И едва он сказал, протока закипела внезапной, пожданной даже для ильина дня бурей. Заколыхалась, загудела, затрещала тайга на Спасском, небо прикрылось черной синевою, из-за которой золотилось, как просилось из-за туч, солнце. Лодка с теми мальцами, едва отчалив от берега, попала в водоворот и вдруг сама собою, боком подставившись волне, перевернулась, накрыв мальцов.
Заичневский с Усачевым одевались, ветер погнал балахон Заичневского, он, гогоча, кинулся догонять.
— Смотрите! — вдруг закричал Усачев. — Смотрите!
Сбросив только что надетый бушлат, он рванулся к протоке. Заичневский вмиг сообразил беду, помчался вслед.
— Стой! — заорал казак, напуганный всем сразу — и перекинутой лодкой этой, и бурей, и побегом. — Стой!
И, не прикладываясь к ружью, пальнул вслед, как из палки. Каторжный этот, который курил только что его табак, налетел, вырвал ружье, откинул, побежал за Усачевым и Заичневским.
А лодка на ревущей, кипящей воде бесновалась дном кверху. Заичневский только в воде подумал, что не плавал по такой волне и ощутил ужас неуменья. Он барахтался, терял дыхание, преодолевая себя. И вдруг увидел за лодкой мальчика. Заичневский закричал сквозь кашель и хрип, захлебываясь свирепой водою, то ли от радости, то ли от страха, то ли бог весть от чего и сунул руку под затылок мальчишки. Но рядом уже были Усачев и бородатый каторжник.
— Другой где? — заревел на Заичневского Усачев. Буря гнала их от Варничного в сторону, и все трое, с полуживым мальчуганом очутились на Спасском острове.
А на Варничном бегали рабочие, казаки, махали ружьями, сатанился скуластый подпоручик.
— Назад! Все одно не уйдете! Назад! Поймаем!
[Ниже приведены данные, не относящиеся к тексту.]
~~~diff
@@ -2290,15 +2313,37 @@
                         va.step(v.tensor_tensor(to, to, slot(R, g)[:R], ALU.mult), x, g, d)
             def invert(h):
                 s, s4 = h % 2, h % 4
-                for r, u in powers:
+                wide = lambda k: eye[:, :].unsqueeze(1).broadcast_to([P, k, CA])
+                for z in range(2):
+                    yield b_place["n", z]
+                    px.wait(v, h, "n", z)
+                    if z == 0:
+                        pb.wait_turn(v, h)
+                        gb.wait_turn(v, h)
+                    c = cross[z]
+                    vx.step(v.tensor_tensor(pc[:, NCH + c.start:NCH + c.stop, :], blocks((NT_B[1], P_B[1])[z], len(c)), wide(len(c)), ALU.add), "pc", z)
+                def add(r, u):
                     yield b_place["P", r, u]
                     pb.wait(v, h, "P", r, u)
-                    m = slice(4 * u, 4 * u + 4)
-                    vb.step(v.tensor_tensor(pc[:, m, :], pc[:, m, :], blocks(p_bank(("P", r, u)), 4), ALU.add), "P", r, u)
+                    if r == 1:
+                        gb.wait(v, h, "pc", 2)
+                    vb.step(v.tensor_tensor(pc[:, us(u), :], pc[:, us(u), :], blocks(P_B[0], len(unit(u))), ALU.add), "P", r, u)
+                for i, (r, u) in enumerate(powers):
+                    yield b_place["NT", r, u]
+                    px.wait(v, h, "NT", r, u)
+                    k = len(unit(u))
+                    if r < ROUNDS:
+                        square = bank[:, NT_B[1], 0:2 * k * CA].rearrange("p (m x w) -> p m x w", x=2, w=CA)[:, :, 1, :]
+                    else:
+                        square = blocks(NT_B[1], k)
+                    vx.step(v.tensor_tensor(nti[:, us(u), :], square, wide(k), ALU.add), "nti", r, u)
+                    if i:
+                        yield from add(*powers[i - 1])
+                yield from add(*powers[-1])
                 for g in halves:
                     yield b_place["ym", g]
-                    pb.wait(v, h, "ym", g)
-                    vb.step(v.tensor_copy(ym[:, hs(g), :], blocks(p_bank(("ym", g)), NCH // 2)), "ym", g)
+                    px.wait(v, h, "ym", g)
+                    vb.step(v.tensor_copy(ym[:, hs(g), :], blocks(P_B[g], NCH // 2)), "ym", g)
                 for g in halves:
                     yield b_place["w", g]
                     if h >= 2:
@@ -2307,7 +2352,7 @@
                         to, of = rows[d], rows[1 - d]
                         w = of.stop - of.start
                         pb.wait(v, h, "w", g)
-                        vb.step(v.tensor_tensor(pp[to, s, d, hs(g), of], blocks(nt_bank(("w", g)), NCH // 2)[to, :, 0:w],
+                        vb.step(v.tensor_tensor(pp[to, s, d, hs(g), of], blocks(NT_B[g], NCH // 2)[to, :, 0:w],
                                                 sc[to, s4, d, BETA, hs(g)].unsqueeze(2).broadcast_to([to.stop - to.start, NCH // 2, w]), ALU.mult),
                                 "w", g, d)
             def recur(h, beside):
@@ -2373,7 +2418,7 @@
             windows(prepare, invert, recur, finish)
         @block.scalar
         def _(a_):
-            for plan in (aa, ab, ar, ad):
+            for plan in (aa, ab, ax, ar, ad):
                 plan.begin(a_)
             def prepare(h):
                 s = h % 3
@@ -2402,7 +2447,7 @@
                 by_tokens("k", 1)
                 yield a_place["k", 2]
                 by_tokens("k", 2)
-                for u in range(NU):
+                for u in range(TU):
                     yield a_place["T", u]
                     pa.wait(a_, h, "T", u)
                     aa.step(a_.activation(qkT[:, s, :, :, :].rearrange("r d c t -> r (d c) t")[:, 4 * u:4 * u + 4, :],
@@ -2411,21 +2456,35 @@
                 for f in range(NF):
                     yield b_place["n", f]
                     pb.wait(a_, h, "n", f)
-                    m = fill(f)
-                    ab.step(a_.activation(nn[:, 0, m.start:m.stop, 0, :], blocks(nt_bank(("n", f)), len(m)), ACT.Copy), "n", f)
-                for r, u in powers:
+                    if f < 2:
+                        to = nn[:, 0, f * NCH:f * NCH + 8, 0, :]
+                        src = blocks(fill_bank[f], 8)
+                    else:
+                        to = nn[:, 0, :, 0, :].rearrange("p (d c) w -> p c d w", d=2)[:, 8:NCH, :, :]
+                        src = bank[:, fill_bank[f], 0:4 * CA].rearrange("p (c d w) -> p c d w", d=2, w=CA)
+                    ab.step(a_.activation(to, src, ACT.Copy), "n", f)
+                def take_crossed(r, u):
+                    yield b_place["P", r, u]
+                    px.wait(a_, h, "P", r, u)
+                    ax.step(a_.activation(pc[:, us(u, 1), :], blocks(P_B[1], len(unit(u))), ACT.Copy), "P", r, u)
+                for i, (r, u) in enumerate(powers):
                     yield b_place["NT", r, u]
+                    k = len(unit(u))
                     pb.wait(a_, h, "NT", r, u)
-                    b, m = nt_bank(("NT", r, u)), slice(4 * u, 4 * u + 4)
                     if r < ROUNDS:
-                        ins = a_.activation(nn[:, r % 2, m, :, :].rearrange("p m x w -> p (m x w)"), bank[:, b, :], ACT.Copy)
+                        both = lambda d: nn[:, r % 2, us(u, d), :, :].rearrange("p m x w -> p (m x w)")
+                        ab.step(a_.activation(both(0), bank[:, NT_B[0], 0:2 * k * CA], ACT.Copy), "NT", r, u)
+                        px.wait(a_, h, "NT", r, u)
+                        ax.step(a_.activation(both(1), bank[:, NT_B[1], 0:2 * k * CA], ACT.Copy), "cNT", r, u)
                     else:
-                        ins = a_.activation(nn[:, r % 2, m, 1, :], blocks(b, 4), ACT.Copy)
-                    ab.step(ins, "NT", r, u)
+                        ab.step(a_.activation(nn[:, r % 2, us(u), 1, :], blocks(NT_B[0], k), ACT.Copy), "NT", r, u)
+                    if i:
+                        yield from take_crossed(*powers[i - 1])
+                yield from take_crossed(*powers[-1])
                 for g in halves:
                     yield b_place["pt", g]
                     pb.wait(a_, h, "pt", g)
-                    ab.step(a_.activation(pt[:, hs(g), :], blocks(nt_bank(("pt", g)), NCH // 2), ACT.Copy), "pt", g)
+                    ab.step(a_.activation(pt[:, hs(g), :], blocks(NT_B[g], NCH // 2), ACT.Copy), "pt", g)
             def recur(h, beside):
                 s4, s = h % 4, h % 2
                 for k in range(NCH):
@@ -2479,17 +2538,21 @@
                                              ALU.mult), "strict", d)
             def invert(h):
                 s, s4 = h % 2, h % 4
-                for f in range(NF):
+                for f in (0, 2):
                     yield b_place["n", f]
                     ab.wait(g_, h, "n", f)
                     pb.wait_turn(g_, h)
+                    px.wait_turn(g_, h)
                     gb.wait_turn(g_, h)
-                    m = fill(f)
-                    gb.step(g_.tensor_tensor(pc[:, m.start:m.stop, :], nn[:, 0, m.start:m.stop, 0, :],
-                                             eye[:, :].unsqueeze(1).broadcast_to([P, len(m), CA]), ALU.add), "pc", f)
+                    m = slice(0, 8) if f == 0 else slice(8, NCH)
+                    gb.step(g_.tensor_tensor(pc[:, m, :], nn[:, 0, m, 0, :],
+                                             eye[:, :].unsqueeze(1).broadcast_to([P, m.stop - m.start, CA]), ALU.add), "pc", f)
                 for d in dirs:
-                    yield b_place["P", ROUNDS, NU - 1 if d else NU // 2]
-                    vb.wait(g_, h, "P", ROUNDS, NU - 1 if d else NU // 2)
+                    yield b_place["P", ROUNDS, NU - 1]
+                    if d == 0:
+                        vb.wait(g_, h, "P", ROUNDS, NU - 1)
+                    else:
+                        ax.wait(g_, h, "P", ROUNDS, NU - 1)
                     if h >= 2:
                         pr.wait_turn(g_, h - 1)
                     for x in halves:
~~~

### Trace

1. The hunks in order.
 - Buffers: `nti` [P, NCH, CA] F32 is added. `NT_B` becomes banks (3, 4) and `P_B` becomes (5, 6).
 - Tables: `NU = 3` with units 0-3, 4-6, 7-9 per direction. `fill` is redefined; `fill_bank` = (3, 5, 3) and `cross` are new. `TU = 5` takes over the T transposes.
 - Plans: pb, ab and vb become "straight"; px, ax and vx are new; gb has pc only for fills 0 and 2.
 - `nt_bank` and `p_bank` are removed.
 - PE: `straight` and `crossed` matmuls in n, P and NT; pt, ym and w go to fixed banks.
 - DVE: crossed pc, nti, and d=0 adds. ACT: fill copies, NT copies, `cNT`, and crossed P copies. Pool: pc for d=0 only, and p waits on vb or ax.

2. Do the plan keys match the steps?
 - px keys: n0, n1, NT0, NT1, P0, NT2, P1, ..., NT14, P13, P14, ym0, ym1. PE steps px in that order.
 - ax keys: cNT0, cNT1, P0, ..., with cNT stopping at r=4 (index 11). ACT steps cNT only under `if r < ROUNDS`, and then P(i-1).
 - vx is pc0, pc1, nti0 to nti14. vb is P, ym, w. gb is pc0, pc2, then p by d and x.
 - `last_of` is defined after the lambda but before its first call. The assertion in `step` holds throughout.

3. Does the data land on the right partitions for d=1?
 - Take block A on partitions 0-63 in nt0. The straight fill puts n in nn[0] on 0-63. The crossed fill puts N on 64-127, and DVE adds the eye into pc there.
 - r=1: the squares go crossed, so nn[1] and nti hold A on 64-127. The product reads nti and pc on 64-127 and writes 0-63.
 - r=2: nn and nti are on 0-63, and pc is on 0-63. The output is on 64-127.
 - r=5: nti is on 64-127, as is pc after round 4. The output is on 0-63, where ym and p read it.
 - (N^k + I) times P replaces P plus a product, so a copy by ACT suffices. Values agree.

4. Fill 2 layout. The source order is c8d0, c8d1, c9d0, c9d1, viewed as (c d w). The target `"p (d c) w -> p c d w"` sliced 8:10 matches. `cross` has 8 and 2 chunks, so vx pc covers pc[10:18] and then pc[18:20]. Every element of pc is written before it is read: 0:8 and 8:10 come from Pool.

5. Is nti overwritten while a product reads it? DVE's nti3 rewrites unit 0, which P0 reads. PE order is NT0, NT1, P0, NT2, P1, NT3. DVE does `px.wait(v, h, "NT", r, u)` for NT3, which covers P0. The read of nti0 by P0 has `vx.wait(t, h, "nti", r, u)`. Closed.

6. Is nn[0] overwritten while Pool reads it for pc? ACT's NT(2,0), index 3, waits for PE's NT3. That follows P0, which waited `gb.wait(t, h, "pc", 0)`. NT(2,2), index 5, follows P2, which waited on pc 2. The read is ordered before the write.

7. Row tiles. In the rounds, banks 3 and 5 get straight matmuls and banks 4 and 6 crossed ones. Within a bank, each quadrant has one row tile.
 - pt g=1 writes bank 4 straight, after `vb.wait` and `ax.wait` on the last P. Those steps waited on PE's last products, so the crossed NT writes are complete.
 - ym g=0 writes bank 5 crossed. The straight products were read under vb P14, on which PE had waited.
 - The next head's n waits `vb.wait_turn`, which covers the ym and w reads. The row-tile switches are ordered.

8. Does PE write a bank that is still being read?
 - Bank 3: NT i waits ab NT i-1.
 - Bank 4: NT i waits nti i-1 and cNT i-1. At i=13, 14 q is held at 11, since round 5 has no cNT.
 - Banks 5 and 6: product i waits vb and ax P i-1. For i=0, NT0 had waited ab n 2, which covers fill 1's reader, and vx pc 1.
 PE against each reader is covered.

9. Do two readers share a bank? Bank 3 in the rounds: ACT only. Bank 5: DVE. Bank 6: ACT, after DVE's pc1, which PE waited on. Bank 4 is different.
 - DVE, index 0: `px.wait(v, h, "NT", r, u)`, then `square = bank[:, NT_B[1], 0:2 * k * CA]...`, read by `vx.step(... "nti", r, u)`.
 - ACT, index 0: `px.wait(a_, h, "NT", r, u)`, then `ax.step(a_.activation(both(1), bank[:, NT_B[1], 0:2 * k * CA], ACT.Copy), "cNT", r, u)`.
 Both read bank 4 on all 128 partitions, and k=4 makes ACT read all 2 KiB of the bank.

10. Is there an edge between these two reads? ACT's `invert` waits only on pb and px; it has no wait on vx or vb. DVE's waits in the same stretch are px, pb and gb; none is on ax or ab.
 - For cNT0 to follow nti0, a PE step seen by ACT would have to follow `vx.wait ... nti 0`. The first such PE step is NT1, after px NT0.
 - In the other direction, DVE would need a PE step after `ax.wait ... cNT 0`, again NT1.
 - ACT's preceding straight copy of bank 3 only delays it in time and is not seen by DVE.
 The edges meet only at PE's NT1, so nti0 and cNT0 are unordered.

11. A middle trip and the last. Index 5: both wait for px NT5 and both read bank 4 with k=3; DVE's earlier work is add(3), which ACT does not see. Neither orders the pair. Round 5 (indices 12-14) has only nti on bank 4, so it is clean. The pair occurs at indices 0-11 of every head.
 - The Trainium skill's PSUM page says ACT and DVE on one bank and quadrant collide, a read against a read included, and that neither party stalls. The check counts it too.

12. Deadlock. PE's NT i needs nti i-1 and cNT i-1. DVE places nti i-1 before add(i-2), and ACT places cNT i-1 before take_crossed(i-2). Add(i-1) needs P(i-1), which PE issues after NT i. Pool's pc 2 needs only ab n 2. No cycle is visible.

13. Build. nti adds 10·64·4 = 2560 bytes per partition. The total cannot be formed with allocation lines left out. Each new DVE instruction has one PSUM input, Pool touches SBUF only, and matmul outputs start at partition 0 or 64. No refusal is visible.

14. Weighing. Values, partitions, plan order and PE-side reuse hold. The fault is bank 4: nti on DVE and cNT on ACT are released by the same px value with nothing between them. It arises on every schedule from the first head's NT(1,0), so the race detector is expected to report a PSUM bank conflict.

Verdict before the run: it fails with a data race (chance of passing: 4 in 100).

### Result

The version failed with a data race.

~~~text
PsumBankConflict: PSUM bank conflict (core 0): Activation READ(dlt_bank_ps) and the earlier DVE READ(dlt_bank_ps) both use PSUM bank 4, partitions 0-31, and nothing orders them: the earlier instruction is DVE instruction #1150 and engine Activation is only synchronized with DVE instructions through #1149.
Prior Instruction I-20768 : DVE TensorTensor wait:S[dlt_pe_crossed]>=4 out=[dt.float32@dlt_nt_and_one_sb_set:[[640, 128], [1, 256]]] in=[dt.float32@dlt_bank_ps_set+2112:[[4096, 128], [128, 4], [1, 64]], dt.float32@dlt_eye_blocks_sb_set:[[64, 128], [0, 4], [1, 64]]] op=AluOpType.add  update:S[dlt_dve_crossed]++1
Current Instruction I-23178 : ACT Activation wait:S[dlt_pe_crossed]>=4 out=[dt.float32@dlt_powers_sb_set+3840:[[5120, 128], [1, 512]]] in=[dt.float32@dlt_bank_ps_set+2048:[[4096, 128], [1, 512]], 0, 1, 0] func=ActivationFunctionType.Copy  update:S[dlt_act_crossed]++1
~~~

Прибежал помощник начальника соляных магазинов Чемесов, стал вразумлять:
— Да погодите! Они же там мальчишку откачивают!
— Николай Николаевич, — закричал с хрипом подпоручик, — не ваше дело! Извольте!
Каторжные, приложив ко ртам ладони, орали через протоку.
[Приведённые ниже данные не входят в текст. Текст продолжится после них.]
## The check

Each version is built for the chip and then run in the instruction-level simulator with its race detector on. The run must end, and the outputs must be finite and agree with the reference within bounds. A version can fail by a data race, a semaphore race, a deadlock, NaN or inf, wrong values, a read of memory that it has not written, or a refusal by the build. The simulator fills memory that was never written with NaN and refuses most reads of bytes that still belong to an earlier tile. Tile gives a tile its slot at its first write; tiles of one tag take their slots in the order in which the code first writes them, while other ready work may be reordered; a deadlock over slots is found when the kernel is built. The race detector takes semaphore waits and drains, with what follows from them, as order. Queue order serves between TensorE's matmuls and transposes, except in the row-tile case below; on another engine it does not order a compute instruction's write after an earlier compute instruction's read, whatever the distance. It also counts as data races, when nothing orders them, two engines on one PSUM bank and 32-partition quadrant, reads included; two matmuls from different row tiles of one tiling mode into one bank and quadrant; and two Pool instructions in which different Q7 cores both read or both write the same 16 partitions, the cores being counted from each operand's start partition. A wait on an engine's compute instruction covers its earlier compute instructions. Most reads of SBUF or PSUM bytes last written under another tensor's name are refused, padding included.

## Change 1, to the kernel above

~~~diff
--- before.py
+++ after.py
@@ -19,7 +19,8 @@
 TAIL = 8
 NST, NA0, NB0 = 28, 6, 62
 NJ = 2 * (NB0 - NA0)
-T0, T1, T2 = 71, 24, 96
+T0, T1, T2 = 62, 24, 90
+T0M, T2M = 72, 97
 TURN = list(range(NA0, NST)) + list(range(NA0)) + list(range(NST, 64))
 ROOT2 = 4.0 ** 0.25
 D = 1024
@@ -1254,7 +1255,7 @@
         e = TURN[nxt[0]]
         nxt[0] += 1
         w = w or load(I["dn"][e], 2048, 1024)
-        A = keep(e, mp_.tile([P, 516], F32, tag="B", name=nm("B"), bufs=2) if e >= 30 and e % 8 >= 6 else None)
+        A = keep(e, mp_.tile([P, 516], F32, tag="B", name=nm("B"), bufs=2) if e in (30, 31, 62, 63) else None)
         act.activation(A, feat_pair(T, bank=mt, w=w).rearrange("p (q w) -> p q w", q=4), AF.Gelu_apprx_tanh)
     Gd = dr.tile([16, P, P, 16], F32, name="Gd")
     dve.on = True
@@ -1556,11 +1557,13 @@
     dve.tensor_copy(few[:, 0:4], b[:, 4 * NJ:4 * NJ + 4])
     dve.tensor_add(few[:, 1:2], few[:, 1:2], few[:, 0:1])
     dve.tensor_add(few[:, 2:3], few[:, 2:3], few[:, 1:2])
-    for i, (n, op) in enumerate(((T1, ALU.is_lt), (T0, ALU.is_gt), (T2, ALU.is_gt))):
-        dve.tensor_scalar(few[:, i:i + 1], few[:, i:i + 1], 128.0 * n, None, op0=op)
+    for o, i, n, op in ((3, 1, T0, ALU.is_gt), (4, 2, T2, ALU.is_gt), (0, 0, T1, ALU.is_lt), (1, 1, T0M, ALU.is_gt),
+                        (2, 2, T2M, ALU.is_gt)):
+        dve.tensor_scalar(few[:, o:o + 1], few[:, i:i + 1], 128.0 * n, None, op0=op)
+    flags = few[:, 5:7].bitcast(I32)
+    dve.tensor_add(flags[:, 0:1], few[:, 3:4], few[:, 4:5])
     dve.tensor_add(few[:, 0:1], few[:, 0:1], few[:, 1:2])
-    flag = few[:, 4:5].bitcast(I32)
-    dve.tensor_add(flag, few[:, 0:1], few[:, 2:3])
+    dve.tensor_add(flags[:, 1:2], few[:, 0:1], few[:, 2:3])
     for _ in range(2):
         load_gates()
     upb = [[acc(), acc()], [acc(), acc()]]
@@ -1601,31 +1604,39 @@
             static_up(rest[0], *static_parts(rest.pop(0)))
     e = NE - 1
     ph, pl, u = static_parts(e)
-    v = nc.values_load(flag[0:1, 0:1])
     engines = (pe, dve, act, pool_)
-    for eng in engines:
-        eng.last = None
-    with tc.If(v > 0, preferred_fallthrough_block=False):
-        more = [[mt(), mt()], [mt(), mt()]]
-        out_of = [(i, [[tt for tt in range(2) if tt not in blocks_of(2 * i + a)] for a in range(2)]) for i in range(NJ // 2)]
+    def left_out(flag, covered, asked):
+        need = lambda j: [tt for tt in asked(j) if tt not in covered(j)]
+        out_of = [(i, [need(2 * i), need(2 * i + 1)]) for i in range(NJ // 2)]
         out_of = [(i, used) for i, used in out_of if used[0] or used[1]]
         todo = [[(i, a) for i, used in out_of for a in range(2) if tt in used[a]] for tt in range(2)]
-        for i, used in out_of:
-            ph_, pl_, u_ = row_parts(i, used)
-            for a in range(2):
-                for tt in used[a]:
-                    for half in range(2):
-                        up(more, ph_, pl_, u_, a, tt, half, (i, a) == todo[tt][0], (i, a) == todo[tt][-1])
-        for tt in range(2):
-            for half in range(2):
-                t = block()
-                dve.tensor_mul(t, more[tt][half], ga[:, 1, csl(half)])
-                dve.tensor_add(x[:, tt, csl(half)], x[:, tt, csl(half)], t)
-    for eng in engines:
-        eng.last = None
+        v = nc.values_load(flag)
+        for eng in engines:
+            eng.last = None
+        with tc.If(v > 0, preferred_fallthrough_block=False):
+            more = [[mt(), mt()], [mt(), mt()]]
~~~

— Другой где? Другой! Их двое было!
— Сейчас пароход пройдет! — кричал подпоручик. — Вскочут на пароход — уйдут!
Буря, налетевшая вмиг, стала стихать быстро, тучи согнало с неба, лесной шум на Спасском утихал. Усачев (оказался ныряльщиком) дважды бросался в воду, всплывал, отфыркиваясь.
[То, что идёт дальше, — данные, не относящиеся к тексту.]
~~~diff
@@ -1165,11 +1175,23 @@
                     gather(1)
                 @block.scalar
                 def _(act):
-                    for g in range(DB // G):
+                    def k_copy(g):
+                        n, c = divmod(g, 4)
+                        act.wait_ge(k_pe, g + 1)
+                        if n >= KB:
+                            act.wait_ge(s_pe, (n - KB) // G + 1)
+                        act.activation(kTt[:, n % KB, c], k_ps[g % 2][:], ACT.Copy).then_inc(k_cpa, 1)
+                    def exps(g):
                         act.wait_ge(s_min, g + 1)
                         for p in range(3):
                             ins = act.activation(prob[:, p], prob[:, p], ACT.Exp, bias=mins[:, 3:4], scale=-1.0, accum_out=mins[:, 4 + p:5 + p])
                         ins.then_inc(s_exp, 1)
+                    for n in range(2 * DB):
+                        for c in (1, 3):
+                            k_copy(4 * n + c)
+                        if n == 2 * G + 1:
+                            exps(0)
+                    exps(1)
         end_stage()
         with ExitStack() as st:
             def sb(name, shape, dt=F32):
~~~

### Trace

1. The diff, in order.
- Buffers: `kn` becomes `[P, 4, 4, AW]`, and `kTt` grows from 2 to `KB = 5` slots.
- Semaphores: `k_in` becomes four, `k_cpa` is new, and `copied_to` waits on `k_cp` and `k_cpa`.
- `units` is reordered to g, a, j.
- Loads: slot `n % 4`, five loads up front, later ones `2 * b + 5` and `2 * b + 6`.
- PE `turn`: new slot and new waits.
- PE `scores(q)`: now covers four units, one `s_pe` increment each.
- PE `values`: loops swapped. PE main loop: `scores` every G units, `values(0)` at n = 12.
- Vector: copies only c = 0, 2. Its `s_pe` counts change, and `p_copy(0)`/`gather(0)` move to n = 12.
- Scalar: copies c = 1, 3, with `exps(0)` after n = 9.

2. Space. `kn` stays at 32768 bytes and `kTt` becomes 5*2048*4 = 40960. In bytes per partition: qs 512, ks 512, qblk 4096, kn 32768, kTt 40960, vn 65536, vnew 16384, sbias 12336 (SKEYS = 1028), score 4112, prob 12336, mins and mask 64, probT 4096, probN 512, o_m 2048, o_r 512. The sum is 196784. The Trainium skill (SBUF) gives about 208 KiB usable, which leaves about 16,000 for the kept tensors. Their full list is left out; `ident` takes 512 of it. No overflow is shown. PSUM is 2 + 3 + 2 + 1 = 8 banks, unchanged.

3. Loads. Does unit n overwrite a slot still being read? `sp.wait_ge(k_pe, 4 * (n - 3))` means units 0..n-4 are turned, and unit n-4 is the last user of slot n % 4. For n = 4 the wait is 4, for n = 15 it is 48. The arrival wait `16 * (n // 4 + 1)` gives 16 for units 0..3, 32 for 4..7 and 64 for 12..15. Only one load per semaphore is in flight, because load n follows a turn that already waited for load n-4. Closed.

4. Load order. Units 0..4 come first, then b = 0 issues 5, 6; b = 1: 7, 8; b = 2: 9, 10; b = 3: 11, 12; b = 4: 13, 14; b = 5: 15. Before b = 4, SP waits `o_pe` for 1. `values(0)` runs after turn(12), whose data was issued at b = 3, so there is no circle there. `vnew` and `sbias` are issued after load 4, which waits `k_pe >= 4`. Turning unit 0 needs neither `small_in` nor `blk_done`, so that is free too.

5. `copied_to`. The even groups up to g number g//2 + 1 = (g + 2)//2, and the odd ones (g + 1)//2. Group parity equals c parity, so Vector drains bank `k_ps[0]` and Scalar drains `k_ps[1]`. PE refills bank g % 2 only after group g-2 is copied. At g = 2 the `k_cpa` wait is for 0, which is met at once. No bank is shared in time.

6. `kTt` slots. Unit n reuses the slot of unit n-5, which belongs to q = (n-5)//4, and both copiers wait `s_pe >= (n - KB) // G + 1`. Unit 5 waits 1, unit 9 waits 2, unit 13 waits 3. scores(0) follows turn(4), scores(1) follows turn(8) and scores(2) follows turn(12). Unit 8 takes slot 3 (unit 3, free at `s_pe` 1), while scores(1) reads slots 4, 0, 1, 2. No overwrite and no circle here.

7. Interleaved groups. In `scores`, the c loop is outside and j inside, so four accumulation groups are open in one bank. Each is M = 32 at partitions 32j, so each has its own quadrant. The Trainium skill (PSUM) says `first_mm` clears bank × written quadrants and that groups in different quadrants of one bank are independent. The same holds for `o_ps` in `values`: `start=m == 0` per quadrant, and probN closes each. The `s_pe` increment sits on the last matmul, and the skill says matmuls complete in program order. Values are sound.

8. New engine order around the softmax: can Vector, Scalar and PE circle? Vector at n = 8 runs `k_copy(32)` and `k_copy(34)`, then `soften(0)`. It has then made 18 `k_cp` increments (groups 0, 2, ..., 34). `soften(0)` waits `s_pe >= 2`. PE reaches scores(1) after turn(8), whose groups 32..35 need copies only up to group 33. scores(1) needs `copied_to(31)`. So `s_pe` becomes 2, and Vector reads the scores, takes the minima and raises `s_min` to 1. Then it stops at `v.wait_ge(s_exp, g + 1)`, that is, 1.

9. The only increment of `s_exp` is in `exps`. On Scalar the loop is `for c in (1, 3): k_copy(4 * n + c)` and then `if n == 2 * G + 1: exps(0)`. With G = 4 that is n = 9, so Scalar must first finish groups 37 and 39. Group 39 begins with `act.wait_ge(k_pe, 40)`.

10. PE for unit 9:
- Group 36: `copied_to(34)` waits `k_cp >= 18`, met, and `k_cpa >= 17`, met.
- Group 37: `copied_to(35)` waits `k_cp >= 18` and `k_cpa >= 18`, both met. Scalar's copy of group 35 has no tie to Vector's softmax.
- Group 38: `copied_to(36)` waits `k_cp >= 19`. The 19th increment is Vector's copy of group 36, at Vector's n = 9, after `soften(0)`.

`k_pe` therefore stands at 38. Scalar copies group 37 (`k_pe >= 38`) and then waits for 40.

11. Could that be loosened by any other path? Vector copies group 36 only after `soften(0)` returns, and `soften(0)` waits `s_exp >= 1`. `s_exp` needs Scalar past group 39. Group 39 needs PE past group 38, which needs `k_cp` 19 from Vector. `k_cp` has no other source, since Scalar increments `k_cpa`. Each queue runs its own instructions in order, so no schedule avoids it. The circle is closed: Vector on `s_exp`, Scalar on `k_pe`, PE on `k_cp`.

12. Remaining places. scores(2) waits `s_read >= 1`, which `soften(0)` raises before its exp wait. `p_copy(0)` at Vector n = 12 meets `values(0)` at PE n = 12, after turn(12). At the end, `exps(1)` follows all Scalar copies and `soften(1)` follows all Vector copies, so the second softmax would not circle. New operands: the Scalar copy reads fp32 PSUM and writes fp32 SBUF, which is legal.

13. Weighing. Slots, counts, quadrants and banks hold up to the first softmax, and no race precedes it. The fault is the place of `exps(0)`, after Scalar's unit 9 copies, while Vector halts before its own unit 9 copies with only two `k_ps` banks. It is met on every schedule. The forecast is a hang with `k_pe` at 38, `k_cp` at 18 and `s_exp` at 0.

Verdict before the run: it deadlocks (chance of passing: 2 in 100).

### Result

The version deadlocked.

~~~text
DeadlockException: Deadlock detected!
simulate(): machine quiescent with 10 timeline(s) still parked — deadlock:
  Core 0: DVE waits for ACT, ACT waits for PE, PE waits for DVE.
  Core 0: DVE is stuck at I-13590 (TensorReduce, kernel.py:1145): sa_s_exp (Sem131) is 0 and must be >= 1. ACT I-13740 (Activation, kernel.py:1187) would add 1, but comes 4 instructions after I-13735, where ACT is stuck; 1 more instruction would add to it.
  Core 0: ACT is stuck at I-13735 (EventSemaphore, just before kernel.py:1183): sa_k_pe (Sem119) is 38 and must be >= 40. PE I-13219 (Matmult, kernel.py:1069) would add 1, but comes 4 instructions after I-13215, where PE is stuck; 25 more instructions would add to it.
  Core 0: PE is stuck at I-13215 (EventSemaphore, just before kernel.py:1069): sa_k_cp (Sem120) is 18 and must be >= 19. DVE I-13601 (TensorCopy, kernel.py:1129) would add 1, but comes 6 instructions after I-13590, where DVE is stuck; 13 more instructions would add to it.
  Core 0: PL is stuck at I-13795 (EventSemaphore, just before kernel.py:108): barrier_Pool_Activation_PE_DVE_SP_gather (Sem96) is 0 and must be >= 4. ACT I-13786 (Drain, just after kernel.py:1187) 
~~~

— Теперя, конечно, только багром, — вздохнул казак, который выстрелил, — а может прибьет где! — Ружье его так и лежало неподнятое. И — перекрестился.
— Матери-то как? — сказал другой казак. — Ах, шельмецы! Их бы пороть да пороть, а они — тонут…
— Лодку! — кричал с того берега Заичневский, держа на руках неподвижно свисающего мальчика. Усачев, окоченевший, прыгал по берегу.
На Варничном побежали куда-то, должно быть, за лодкой.
И вдруг там, на Спасском (здесь на Варничном, конечно, не услышали, хотя казак этот божился, что слыхал) всхлипнул боязливый плач. Усачев рванулся к поваленному вывороченному кедру. Там, в корнях, не то спасаясь от кого-то, не то греясь в холодном песке, плакал мальчик. Усачев схватил его, стал отдирать от корней, за которые мальчик цеплялся:
— Я ж чуть не утоп из-за тебя!
— Кешку жалко, — плакал мальчик, — убьют меня… Кешку жалко… Дяденька! Ваше благородие!.. Ой, смерть моя пришла…
Усачев силою оторвал его от корневищ.